The former query can be performed just using the REST Splout SQL interface. For the former query the URL would be the following:
Multiple tables per tablespace are allowed. But all of them must be partitioned by the same key. We are going to create two different tablespaces:
|country||partitioned by country|
|city||partitioned by country_code|
|country_language||full table present in all partitions|
|country||partitioned by continent and region|
|country_language||full table present in all partitions|
The structure of these tablespaces, and the the specification of the input data are in the files: world-pby-country.json and world-pby-continent-region.json
Launch the following command to create both tablespaces:
hadoop jar splout-*-hadoop*.jar generate --output database-files --tablespacefile \ examples/world/world-pby-country.json --tablespacefile examples/world/world-pby-continent-region.json
Have a look to the database-files folder:
hadoop fs -ls database-files
At this point, the tablespace files have been created, but they are not still present at Splout SQL. We have to deploy them. We can deploy both tablespaces at the same time atomically, so we can be sure that information between tablespaces will be consistent. Whichever of the following command performs the deploy of the tablespaces.

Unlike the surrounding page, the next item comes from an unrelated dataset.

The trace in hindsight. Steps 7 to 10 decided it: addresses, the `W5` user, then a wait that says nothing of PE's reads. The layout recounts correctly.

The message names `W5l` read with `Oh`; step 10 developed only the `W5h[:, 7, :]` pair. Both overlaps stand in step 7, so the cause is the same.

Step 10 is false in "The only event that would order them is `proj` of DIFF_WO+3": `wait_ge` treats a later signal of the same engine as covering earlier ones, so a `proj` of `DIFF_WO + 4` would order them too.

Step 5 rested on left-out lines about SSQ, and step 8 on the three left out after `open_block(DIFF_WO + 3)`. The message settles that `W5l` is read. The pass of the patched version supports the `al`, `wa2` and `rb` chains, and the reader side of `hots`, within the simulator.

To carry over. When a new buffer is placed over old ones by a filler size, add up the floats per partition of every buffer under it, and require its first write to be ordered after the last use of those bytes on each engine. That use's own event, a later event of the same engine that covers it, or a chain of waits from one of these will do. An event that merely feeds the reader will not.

hadoop jar splout-*-hadoop*.jar deploy -root database-files -ts world-pby-continent-region -ts world-pby-country -r 2 -q http://localhost:4412
hadoop jar splout-*-hadoop*.jar deploy --config-file examples/world/deployment.json --qnode http://localhost:4412
Now both tablespaces should be present at Splout SQL. Have a look to the console.

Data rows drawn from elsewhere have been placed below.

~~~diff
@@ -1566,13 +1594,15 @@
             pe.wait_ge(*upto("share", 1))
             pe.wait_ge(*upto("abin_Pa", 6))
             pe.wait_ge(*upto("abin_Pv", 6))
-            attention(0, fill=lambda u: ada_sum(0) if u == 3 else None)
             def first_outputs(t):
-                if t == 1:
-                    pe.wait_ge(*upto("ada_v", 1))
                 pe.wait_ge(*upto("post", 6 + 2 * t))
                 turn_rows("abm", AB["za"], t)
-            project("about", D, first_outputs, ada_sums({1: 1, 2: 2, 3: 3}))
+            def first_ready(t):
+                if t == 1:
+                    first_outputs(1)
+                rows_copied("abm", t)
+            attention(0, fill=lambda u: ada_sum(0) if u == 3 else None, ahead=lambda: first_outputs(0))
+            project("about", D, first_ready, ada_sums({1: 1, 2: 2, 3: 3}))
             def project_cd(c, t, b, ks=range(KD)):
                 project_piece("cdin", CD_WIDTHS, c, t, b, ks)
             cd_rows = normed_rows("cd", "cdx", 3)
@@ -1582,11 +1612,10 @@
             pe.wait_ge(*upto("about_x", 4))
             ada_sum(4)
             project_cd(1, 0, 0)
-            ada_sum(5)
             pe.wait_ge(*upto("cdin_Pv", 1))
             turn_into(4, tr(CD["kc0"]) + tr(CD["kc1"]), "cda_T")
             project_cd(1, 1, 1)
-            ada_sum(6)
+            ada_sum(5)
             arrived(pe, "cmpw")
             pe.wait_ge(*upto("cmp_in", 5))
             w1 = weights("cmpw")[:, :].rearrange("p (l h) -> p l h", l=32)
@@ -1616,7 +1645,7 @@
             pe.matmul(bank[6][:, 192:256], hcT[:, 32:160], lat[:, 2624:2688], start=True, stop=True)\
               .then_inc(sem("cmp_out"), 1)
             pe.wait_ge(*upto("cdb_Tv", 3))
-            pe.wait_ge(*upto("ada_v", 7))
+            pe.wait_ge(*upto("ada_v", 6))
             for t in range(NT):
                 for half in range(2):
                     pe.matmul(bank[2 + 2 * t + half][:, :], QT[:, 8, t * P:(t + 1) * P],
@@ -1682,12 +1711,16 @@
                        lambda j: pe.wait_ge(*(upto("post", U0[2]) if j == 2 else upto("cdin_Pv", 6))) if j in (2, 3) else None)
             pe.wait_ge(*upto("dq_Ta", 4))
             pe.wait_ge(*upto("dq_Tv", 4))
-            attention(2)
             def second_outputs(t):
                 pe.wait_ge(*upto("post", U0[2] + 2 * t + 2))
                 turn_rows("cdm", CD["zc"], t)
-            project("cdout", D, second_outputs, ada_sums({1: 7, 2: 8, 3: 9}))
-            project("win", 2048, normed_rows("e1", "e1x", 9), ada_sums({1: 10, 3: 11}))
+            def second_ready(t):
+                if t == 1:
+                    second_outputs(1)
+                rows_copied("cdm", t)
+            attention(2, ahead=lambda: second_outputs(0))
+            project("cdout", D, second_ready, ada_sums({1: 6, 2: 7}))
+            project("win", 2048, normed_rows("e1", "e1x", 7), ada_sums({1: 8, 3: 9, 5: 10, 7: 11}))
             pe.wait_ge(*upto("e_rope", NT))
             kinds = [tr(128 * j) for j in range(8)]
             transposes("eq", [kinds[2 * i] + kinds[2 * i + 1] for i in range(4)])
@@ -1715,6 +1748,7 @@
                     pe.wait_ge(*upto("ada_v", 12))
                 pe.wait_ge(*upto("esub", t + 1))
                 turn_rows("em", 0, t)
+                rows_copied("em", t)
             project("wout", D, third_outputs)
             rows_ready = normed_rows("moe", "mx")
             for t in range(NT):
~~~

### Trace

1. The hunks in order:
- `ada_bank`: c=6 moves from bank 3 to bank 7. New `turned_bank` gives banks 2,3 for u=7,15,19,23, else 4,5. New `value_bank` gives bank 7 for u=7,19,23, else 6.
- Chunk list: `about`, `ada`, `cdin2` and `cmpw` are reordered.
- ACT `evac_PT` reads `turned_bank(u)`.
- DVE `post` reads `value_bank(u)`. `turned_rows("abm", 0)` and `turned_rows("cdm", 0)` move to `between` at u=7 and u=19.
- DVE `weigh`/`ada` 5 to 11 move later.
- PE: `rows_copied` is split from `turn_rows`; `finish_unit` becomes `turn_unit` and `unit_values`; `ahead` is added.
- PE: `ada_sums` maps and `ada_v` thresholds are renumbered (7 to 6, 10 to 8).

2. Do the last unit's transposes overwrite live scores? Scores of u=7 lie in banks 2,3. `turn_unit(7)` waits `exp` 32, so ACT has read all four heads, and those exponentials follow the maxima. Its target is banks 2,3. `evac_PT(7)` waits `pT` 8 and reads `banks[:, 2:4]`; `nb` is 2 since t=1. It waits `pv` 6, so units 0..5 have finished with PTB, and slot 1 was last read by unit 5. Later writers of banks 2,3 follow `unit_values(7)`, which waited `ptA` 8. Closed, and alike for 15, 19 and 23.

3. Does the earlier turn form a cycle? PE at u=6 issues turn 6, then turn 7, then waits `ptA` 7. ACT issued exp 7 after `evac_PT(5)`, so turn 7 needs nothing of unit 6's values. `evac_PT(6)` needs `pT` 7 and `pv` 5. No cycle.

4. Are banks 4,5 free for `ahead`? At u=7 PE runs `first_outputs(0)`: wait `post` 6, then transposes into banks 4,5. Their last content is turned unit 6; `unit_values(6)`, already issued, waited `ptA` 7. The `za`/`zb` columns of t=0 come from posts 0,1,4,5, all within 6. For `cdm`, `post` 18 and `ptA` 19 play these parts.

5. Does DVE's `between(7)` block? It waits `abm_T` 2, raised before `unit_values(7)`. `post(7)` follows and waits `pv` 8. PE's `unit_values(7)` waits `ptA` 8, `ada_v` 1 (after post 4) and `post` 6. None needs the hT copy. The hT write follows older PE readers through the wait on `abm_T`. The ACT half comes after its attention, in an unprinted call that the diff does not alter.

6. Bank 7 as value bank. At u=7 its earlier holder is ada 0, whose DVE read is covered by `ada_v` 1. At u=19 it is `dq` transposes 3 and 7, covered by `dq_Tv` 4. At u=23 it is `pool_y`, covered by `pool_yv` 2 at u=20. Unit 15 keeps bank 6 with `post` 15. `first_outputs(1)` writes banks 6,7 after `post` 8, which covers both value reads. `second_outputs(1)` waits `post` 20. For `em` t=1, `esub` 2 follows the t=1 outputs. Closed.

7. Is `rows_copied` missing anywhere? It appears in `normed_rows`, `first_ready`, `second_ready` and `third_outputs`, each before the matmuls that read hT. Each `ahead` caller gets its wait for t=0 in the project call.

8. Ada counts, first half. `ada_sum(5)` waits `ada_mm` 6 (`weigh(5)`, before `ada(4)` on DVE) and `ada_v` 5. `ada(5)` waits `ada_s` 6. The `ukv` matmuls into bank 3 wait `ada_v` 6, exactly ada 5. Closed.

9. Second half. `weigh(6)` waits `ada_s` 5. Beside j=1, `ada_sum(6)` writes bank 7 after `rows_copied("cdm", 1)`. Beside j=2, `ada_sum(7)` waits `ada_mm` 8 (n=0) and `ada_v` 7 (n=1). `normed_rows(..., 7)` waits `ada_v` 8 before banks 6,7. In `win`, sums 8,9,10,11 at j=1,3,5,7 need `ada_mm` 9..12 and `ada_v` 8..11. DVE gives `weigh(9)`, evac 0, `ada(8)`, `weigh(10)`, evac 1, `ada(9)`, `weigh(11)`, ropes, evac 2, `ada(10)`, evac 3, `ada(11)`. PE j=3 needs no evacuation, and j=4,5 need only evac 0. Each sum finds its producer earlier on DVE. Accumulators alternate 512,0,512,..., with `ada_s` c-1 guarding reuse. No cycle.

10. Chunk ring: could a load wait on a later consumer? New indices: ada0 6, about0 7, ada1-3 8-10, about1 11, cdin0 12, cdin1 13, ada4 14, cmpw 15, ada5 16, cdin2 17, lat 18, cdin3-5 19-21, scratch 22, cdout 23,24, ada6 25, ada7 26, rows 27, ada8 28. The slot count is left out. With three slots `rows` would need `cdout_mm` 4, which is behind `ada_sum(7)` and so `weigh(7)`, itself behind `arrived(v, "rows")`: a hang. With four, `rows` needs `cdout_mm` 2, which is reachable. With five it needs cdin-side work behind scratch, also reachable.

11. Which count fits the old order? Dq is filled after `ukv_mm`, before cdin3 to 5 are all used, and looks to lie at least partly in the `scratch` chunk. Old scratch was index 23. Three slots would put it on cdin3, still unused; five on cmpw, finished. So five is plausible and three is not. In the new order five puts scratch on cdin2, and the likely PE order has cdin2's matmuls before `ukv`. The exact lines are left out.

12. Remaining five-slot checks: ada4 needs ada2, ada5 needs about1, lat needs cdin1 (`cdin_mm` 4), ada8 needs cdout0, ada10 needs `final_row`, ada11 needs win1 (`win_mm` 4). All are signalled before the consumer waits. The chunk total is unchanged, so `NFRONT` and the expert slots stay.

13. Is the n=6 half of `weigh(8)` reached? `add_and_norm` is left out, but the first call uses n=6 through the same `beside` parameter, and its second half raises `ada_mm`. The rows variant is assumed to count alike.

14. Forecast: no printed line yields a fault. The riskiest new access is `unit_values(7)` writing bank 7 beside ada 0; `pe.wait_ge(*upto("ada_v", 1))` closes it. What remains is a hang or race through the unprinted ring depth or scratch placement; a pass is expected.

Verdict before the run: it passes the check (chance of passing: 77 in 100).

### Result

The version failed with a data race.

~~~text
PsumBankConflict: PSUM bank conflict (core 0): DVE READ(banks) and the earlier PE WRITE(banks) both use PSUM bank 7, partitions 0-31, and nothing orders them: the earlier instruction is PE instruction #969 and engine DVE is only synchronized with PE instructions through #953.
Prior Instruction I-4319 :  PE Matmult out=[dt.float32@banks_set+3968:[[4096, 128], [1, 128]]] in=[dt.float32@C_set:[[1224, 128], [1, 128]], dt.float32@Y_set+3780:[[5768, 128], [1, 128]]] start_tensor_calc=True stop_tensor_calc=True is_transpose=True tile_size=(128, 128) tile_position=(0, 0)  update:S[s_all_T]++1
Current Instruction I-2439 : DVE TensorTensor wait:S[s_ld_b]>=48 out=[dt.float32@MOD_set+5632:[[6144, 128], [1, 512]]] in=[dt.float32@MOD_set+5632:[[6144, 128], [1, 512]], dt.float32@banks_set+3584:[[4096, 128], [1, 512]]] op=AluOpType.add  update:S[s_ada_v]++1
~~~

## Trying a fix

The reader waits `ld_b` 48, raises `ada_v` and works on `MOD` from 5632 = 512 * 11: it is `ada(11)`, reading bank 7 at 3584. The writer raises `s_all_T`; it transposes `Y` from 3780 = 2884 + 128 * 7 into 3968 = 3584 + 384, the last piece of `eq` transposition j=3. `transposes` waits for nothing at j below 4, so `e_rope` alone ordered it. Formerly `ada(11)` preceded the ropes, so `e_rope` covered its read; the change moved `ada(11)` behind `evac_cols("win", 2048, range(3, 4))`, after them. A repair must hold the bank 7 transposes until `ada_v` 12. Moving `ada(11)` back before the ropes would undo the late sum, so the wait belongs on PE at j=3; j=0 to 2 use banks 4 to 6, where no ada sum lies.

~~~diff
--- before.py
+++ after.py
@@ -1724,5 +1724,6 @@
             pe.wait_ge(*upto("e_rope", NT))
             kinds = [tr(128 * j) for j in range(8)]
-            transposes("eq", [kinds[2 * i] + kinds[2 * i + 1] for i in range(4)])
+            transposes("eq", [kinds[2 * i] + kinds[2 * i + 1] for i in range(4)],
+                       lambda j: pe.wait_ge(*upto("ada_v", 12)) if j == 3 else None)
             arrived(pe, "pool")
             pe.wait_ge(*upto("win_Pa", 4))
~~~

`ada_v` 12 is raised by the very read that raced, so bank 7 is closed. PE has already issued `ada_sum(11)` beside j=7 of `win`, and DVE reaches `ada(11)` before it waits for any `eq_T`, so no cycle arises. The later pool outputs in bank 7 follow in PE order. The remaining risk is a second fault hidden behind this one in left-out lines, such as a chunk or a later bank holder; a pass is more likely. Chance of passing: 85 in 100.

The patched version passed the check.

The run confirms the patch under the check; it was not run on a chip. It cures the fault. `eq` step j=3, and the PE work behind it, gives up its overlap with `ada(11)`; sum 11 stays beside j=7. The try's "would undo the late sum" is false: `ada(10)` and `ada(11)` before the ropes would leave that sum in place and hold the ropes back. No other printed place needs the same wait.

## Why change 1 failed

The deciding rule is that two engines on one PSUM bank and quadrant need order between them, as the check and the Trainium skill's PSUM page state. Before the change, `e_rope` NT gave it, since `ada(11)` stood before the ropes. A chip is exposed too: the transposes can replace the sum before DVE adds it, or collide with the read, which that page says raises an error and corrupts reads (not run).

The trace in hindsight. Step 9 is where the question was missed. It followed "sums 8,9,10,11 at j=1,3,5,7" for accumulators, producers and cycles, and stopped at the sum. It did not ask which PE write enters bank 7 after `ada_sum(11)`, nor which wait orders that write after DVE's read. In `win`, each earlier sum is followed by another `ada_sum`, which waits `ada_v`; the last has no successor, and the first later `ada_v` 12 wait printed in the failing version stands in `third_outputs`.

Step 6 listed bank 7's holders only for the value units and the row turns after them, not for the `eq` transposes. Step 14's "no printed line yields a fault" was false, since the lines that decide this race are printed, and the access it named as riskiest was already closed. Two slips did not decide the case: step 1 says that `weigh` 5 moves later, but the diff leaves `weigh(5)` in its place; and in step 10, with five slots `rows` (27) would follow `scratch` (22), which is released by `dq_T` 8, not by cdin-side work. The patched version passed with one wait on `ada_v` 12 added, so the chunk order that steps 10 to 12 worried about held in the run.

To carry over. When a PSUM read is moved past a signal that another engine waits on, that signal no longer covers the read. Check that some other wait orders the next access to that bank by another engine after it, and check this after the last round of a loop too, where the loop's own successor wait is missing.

You can also check out the following queries:
|Tablespace||Partition key||SQL Query|
|All Japan Languages:||world-pby-country||JPN||SELECT country_language.* FROM country, country_language WHERE country.code = country_language.country_code AND country.code = "JPN"|
|Distinct districs in Japan:||world-pby-country||JPN||SELECT country.name, count(distinct district) as num_districts FROM country, city WHERE country.code = "JPN" and country.code = city.country_code|
|Population of Western Europe:||world-pby-continent-region||EuropeWestern Europe||SELECT continent,region,sum(population) total_population FROM country WHERE continent = "Europe" AND region = "Western Europe";|
|Biggest countries on Central Africa:||world-pby-continent-region||AfricaCentral Africa||SELECT name, surface_area FROM country WHERE continent = "Africa" AND region = "Central Africa" ORDER BY surface_area DESC;|
|Most talked languages on Central Africa:||world-pby-continent-region||AfricaCentral Africa||SELECT language, sum((percentage/100)*population) as people FROM country, country_language WHERE country.code = country_language.country_code AND continent = "Africa" AND region = "Central Africa" GROUP BY language ORDER BY people DESC;|
Note that all the queries presented before are compatible with the partitioning decided for the tablespace. Otherwise they would have not worked properly. Also, be careful to properly define the needed indexes in order to answer queries fast.